Approaching the prediction of future NH admission in terms of a threshold model may provide improved accounting of risk. Studies that have incorporated cut-points on functional or cognitive variables have generally accounted for greater variance in NH entry (Cox-Snell R2
of .40–.42) [21
] and the results of this meta-analysis confirm such an approach when identifying the presence or absence of risk factors for inclusion in predictive algorithms. However, a considerable amount of unexplained variance in the prediction of NH admission still remains in many studies. Predictions across several years are always risky because too many intervening events may occur. Nonetheless, adapting more complex conceptual models that differentiate between long-term predictors and immediate crisis events may illuminate the process leading to immediate or future NH entry, and may inform clinicians of the need to direct patients to early community-based service use (when distal predictors such as those presented here are identified) or develop immediate care plans for those at impending risk of NH admission.

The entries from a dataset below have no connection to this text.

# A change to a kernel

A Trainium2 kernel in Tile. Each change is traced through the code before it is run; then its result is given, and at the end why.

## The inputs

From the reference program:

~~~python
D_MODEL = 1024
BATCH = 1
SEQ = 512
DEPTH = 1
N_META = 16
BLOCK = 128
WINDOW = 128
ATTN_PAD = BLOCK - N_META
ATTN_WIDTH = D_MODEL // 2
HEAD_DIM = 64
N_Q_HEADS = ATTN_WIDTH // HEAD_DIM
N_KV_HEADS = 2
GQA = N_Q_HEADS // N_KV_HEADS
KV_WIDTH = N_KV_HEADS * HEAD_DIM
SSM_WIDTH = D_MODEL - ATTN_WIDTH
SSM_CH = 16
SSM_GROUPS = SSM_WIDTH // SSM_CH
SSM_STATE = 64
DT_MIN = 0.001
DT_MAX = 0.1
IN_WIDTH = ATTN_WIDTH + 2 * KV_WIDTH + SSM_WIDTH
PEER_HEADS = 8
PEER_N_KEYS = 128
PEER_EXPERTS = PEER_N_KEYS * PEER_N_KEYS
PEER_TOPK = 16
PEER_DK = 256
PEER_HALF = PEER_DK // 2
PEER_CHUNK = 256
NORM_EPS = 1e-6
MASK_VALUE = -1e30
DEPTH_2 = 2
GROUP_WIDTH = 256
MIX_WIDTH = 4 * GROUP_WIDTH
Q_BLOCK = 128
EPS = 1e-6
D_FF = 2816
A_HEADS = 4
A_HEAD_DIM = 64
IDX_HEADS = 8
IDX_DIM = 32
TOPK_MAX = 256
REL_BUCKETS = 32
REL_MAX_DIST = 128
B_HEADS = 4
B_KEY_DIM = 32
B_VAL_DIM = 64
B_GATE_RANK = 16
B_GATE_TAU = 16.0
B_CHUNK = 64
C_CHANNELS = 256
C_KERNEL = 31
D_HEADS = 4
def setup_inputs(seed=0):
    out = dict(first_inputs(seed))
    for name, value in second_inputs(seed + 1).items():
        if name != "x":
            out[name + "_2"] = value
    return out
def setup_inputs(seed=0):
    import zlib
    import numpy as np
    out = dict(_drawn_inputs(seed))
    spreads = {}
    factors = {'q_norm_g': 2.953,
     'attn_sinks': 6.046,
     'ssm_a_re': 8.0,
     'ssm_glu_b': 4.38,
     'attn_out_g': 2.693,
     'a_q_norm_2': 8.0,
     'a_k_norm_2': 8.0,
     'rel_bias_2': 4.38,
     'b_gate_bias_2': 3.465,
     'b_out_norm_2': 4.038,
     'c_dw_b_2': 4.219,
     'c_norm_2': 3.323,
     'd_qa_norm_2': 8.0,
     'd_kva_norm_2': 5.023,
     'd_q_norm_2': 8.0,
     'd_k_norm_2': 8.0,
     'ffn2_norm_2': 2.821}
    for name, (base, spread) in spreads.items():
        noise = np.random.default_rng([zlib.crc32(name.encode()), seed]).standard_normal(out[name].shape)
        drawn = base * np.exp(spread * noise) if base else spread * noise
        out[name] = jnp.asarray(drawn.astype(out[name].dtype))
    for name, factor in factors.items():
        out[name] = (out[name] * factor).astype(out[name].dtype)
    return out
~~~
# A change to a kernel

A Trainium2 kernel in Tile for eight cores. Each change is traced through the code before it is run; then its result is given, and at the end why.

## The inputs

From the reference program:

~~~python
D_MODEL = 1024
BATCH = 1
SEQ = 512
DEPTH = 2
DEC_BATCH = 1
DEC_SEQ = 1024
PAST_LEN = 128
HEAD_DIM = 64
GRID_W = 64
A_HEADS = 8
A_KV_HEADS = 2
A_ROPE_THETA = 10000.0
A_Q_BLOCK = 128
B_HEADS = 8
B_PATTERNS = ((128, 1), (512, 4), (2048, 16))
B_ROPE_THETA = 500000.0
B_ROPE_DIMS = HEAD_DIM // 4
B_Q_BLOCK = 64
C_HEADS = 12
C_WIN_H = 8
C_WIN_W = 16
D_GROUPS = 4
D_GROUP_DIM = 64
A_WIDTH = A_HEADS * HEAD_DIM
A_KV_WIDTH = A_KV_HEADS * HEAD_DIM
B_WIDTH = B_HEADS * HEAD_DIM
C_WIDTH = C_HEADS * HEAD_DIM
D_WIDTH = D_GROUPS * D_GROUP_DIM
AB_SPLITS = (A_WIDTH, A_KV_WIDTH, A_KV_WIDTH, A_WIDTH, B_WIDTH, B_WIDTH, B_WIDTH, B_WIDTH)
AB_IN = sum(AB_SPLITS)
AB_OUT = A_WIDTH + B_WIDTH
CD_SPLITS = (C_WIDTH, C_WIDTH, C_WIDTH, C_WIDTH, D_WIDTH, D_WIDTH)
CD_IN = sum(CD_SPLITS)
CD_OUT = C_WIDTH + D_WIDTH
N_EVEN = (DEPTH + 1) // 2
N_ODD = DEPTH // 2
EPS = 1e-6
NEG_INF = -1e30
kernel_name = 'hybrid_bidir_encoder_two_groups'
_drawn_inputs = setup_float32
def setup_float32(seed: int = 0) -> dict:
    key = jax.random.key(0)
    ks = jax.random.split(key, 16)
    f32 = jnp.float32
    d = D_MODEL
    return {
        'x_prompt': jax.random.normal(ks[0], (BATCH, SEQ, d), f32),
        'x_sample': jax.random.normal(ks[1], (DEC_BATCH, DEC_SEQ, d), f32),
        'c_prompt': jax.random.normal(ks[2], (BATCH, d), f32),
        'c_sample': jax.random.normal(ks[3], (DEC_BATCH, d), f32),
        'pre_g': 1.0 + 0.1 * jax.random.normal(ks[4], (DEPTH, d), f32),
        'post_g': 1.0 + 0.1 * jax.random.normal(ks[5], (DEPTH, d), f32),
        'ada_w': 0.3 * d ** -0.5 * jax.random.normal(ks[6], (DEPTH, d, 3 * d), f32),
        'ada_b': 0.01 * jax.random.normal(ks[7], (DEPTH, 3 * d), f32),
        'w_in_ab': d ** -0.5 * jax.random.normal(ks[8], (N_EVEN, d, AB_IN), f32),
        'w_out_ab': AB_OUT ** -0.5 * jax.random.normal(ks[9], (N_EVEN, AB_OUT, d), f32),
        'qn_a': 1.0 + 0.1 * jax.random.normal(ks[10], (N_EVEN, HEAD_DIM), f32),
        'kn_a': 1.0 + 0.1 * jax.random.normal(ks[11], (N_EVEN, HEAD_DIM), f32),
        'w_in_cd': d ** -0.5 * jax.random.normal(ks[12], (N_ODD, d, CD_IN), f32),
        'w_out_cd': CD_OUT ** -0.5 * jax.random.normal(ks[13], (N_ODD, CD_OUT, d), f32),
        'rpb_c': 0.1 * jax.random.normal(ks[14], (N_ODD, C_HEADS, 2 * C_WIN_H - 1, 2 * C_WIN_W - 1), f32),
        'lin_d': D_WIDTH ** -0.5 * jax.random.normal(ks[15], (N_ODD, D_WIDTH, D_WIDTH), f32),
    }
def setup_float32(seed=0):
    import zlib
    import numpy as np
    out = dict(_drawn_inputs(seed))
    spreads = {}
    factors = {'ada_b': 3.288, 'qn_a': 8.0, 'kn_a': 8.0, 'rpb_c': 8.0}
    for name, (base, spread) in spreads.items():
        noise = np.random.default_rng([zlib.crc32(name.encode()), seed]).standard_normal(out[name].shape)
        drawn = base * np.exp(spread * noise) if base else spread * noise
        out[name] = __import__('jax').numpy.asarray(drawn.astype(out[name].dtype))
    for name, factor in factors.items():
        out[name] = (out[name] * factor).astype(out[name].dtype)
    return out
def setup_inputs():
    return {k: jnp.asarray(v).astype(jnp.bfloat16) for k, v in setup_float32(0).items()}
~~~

Future descriptive and clinical research could approach NH placement as less of an endpoint and instead as an important transition where timing of NH admission, type and characteristics of the institution, and preplacement factors all operate to influence outcomes after admission. Relatively little research has explored these issues or has considered data at these variable levels of analysis when examining the impact of the NH transition on key health outcomes [4
]. By building research in this area, future clinical efforts could not only strive to delay placement, but also improve patient and family outcomes if such an event must occur.